List [ITP],[ITA] by me

Takashi Yano takashi.yano@nifty.ne.jp
Tue Feb 14 09:11:20 GMT 2023


On Mon, 13 Feb 2023 18:02:27 +0000
Jon Turney wrote:
> On 06/02/2023 12:21, Takashi Yano via Cygwin-apps wrote:
> > On Sun, 5 Feb 2023 16:33:45 +0000
> > Jon Turney wrote:
> >> On 05/02/2023 08:40, Takashi Yano via Cygwin-apps wrote:
> >>> The list of ITPs and ITAs I recently proposed, is as follows.

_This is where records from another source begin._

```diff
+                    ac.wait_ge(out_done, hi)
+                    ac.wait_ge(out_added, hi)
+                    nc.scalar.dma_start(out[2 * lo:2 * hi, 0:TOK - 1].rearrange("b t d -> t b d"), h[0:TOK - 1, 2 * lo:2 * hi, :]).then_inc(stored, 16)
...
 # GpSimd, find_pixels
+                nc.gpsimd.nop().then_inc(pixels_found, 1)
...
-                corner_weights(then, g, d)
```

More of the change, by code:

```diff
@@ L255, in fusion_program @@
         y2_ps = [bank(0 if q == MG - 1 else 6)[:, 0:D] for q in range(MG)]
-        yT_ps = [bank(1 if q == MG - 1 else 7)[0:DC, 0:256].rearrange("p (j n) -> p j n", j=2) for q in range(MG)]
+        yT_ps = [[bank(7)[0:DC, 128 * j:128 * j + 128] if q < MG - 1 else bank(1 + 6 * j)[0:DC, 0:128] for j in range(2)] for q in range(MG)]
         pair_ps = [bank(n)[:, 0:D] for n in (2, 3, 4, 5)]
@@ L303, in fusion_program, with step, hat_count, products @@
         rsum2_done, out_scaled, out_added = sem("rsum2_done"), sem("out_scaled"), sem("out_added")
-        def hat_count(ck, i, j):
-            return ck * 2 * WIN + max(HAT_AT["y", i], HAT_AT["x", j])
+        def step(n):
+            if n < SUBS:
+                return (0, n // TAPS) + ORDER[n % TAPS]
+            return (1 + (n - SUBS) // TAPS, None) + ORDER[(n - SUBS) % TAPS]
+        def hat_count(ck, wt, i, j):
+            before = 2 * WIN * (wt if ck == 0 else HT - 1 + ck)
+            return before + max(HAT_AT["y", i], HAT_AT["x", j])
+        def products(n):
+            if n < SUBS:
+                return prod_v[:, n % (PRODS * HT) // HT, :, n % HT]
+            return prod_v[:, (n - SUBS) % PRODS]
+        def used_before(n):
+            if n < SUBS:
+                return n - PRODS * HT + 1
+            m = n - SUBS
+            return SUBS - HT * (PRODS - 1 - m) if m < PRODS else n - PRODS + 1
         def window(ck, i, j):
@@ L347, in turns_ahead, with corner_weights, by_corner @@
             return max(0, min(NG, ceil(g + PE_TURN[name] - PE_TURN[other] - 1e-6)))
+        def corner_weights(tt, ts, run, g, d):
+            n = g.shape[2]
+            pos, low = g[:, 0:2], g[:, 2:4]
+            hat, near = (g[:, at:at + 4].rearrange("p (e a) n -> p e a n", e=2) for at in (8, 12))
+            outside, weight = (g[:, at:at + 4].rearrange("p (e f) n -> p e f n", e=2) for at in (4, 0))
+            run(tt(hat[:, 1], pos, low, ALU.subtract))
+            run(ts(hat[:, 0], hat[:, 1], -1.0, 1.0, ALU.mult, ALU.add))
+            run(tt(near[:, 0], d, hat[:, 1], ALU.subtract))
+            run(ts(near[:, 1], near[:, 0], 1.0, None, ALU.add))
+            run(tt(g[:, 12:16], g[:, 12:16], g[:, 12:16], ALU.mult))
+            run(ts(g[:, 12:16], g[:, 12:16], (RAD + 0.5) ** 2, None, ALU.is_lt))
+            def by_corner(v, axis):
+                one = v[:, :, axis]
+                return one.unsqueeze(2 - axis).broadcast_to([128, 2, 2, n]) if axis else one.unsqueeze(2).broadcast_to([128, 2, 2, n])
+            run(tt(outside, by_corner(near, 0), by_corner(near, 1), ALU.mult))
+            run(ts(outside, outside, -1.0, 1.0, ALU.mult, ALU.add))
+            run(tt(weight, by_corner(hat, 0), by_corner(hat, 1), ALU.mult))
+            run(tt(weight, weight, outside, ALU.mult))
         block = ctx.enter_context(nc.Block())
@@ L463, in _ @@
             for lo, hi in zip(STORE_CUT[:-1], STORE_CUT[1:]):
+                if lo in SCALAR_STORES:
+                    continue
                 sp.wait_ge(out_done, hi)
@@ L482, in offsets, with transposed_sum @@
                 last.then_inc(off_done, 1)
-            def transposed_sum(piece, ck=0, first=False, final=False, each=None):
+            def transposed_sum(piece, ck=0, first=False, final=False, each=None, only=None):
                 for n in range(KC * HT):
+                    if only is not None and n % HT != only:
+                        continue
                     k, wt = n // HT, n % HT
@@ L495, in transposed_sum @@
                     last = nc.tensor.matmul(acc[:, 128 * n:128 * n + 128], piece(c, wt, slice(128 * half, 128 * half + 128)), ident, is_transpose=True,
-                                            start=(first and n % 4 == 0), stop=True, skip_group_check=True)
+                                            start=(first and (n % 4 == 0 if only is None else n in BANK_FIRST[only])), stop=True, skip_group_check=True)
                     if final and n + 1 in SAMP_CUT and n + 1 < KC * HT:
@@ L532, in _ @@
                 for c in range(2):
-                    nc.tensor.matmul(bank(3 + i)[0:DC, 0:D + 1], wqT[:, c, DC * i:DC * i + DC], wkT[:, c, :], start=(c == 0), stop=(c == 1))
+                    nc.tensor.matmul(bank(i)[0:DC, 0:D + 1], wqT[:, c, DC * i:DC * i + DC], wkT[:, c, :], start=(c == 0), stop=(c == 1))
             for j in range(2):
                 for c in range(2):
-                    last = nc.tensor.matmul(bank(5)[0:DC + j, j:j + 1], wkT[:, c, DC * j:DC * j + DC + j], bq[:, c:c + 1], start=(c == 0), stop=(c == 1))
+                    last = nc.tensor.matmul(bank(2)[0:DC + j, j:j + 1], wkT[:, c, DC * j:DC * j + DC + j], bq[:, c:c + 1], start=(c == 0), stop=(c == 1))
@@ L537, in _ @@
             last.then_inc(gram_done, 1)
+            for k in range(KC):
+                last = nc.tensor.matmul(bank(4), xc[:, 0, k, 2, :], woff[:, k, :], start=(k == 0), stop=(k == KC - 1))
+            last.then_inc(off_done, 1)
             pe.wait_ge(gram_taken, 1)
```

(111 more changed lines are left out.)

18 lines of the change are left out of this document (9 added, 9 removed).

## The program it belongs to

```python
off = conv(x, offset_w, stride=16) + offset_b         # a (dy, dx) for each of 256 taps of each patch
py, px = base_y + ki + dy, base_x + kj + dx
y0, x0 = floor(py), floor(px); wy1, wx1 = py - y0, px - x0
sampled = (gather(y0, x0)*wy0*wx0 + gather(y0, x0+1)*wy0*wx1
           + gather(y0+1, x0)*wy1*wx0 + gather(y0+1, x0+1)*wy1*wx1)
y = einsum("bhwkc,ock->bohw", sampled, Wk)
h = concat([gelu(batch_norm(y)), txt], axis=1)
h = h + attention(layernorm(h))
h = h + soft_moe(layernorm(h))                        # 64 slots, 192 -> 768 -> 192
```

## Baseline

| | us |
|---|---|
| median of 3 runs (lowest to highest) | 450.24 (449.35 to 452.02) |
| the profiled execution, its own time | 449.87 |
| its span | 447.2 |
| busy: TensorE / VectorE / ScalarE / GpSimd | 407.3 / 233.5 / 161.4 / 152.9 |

> >>> Sorry, there are so many, but thank you in advance.
> >>
> >> No problem.  I'll try to give them all the attention they deserve.
> > 
> > Thank you very much!
> > 
> >>> [ITP]
> >>> AMF: for ffmpeg (new)
> >>> aom: for ffmpeg (new)
> >>> faad2 : for moc
> >>> fdk-aac-free : for ffmpeg (new)
> >>> ffmpeg : for moc (under discussion)

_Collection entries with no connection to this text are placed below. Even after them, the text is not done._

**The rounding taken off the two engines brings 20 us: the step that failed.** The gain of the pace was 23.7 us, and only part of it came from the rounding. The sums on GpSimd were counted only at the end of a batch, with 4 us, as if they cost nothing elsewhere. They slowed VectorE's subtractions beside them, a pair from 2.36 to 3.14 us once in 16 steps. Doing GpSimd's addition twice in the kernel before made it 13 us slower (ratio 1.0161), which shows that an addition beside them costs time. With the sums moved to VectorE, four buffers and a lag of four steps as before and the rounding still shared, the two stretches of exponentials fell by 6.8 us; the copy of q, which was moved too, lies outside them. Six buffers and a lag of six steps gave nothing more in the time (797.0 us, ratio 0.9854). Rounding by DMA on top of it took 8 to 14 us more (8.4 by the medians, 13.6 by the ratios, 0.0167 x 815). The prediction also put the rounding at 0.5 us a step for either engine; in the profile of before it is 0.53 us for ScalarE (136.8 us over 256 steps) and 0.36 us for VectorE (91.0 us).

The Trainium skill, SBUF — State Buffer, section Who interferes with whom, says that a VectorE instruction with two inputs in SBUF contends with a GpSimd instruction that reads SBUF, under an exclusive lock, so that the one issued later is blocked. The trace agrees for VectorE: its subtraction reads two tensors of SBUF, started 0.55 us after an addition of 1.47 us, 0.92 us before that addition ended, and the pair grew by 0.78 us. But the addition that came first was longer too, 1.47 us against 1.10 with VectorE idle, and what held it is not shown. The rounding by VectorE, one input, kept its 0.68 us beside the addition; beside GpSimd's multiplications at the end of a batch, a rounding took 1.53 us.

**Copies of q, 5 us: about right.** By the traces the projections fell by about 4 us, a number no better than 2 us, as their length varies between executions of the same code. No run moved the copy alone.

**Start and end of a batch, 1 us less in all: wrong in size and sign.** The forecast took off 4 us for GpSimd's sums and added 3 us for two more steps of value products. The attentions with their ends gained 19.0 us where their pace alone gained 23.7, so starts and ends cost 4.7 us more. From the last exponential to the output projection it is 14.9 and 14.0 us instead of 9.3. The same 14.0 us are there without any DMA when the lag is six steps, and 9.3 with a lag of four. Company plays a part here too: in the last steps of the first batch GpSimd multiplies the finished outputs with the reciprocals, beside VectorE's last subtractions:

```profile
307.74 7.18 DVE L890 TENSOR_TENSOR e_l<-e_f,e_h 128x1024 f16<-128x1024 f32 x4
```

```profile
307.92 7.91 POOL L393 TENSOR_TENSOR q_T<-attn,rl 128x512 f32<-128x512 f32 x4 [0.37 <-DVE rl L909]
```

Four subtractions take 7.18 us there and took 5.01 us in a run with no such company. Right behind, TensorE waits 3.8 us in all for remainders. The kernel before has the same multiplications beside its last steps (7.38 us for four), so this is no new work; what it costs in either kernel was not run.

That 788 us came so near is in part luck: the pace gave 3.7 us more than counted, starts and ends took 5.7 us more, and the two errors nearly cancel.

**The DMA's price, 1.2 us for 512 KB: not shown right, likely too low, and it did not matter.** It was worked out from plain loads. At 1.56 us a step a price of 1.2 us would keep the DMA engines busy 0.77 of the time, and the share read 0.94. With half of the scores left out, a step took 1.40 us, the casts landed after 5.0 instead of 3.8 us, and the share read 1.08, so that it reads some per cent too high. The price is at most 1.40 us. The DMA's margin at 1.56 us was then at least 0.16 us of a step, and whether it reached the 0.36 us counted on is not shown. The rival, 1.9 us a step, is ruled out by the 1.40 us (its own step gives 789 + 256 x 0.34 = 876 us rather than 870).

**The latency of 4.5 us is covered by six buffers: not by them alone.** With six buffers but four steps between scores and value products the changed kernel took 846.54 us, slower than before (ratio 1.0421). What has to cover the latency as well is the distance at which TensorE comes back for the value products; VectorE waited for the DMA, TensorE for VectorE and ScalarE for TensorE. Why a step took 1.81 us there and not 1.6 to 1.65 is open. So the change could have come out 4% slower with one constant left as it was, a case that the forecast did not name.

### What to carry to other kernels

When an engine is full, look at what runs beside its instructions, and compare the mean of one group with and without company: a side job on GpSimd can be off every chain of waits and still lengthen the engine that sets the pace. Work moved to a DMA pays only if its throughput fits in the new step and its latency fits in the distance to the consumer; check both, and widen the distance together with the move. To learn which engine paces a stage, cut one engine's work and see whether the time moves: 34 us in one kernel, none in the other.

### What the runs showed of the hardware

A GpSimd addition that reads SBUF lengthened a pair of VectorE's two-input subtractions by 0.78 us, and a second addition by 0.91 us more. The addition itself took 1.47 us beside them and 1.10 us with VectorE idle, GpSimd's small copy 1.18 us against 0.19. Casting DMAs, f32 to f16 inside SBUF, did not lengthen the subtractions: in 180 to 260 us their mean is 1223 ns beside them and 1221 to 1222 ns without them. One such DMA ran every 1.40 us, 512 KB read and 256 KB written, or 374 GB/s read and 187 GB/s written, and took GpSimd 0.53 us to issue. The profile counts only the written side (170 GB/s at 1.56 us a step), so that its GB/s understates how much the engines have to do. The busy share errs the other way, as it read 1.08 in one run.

> >>> libopusenc : for opus-tools
> >>> mfx_dispatch : for ffmpeg (new)
> >>> moc
> >>> nv-codec-headers : for ffmpeg (new)
> >>
> >> I have a question about how this (and AMF I guess) works.
> >>
> >> Are these headers which implement the whole codec? or do they expect the
> >> codec to be accessible via the driver somehow?
> > 
> > nv-codec-headers provides header files which dynamically
> > loads nvcuda.dll, nvcuvid.dll and nvEncodeAPI{,64}.dll.
> > 
> > Similary, AMF loads amfrt{64,32}.dll dinamically.
> > 
> > The codec itself is implemented in the dlls which is provided
> > by nVidia/AMD. mfx_dispatch also does the similar. It loads
> > some dlls dynamically privided by Intel.
> > 
> 
> I see.
> 
> It might be helpful to mention that (in general terms) in the 
> description for those packages.
> 
> 
> Generally, there are some ABI concerns with using interfaces like this, 
> e.g.:
> 
> i) You need to be sure that Windows API sized types are used (e.g. 

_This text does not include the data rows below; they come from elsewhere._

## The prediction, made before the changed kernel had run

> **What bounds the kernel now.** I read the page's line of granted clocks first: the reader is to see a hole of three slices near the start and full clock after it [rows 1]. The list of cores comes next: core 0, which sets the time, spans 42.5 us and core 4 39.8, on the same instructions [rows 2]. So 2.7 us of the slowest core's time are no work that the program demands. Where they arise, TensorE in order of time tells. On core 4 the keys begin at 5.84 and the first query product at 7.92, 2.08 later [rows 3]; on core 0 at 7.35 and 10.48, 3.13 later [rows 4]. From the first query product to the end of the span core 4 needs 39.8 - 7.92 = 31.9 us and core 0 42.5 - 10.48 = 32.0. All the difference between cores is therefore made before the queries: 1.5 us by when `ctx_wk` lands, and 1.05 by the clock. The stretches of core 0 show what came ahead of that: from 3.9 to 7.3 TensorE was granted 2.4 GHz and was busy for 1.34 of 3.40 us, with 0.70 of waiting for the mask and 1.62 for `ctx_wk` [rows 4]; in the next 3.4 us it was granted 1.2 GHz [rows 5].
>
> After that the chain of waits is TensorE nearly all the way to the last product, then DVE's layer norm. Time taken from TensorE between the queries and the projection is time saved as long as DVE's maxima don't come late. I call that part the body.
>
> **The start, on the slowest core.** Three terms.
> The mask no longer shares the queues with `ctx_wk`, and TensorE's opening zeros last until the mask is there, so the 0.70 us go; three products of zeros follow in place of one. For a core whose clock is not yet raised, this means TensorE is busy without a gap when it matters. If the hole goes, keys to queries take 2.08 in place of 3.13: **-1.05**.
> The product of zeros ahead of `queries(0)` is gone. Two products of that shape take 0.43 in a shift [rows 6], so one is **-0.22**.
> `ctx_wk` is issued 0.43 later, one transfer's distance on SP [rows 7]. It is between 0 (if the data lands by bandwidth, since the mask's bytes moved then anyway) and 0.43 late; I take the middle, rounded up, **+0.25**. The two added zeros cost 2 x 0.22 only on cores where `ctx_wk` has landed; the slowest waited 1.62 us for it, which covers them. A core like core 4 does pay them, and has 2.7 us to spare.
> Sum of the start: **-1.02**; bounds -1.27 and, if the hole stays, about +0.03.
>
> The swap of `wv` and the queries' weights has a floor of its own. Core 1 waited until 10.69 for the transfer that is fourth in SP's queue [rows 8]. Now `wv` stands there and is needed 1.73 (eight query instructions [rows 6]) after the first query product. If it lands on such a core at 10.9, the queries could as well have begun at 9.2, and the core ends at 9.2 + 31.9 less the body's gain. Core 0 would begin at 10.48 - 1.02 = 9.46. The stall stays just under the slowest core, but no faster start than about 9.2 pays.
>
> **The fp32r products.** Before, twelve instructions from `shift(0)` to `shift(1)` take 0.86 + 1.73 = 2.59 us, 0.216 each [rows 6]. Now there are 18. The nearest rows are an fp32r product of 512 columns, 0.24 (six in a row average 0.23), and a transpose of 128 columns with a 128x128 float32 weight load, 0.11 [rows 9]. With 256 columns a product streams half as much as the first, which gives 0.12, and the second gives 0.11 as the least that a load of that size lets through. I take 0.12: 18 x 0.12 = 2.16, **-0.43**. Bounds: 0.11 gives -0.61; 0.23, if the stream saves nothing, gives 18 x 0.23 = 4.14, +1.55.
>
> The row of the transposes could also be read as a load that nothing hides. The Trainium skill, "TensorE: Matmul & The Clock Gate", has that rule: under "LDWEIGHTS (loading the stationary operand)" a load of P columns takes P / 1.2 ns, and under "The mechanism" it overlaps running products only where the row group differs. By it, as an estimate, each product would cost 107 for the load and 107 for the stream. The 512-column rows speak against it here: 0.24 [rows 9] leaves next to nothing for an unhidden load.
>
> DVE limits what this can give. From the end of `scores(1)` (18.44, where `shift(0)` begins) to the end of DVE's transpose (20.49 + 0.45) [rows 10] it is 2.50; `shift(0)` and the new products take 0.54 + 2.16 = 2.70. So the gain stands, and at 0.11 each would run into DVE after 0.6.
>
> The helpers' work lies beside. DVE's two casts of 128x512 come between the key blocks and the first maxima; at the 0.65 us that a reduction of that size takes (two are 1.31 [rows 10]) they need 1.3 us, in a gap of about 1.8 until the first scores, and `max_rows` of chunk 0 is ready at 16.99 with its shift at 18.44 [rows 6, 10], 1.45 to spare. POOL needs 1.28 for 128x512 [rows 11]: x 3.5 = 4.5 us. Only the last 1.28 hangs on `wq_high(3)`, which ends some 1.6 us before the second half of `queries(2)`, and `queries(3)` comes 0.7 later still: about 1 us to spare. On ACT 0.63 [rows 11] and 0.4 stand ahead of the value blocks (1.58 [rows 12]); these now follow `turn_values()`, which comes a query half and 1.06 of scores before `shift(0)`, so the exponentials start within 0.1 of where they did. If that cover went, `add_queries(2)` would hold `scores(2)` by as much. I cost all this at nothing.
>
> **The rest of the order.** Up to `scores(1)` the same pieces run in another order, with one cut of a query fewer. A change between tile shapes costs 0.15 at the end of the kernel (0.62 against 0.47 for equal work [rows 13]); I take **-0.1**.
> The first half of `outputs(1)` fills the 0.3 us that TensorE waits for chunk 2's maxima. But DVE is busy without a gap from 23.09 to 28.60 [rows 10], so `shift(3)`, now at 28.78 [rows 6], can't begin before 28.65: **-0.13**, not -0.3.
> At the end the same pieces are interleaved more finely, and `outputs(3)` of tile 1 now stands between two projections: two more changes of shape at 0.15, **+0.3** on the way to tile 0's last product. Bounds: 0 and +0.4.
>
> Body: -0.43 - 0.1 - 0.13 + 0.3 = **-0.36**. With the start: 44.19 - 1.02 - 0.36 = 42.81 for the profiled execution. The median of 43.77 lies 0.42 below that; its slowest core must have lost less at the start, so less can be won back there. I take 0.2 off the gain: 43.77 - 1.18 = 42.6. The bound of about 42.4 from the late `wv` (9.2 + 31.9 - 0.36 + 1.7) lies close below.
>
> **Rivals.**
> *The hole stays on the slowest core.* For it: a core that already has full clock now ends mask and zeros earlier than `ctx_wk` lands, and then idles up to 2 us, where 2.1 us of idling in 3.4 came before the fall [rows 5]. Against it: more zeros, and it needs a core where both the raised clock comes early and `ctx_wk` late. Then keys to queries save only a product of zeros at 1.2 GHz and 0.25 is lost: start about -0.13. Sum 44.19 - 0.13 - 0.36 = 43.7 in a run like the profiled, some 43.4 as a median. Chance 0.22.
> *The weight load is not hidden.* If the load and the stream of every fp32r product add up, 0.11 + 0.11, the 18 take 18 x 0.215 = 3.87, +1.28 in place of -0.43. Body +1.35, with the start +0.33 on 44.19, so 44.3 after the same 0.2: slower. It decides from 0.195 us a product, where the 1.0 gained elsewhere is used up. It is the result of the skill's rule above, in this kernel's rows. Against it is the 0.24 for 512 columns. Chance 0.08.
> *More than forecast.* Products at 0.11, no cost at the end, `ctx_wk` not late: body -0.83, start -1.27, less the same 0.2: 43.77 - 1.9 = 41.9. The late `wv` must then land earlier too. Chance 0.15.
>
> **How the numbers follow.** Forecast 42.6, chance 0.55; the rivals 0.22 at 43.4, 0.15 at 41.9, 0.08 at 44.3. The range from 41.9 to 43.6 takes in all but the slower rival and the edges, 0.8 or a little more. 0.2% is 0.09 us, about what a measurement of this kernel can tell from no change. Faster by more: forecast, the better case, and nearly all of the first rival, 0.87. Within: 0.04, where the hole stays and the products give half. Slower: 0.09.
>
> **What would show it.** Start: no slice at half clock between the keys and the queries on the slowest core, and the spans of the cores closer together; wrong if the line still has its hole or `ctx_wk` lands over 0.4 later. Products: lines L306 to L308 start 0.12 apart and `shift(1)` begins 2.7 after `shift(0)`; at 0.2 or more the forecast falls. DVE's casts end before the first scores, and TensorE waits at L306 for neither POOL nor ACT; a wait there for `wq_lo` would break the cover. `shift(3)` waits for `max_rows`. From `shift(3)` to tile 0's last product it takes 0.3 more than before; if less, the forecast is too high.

> DWORD) rather than C ABI sized types (e.g. long)
> 
> See https://cygwin.com/faq.html#faq.programming.64bitporting
> 
> ii) Since these dynamically loaded DLLs are linked with a different C 
> runtime, one must tread carefully, as caution is required:
> 
> e.g. if an exported function returns a pointer to some memory 
> dynamically allocated using malloc(), which you are expected to release 
> with free() VERY BAD THINGS will happen when you pass it to Cygwin's 
> free() rather than the MSVCRT free() matchin the alloc() it came from.
> 
> 
> I'm going to assume that these concerns don't apply, because you would 
> have noticed the dismal failure to work at all.

Thanks for the advice. I will check just to be sure.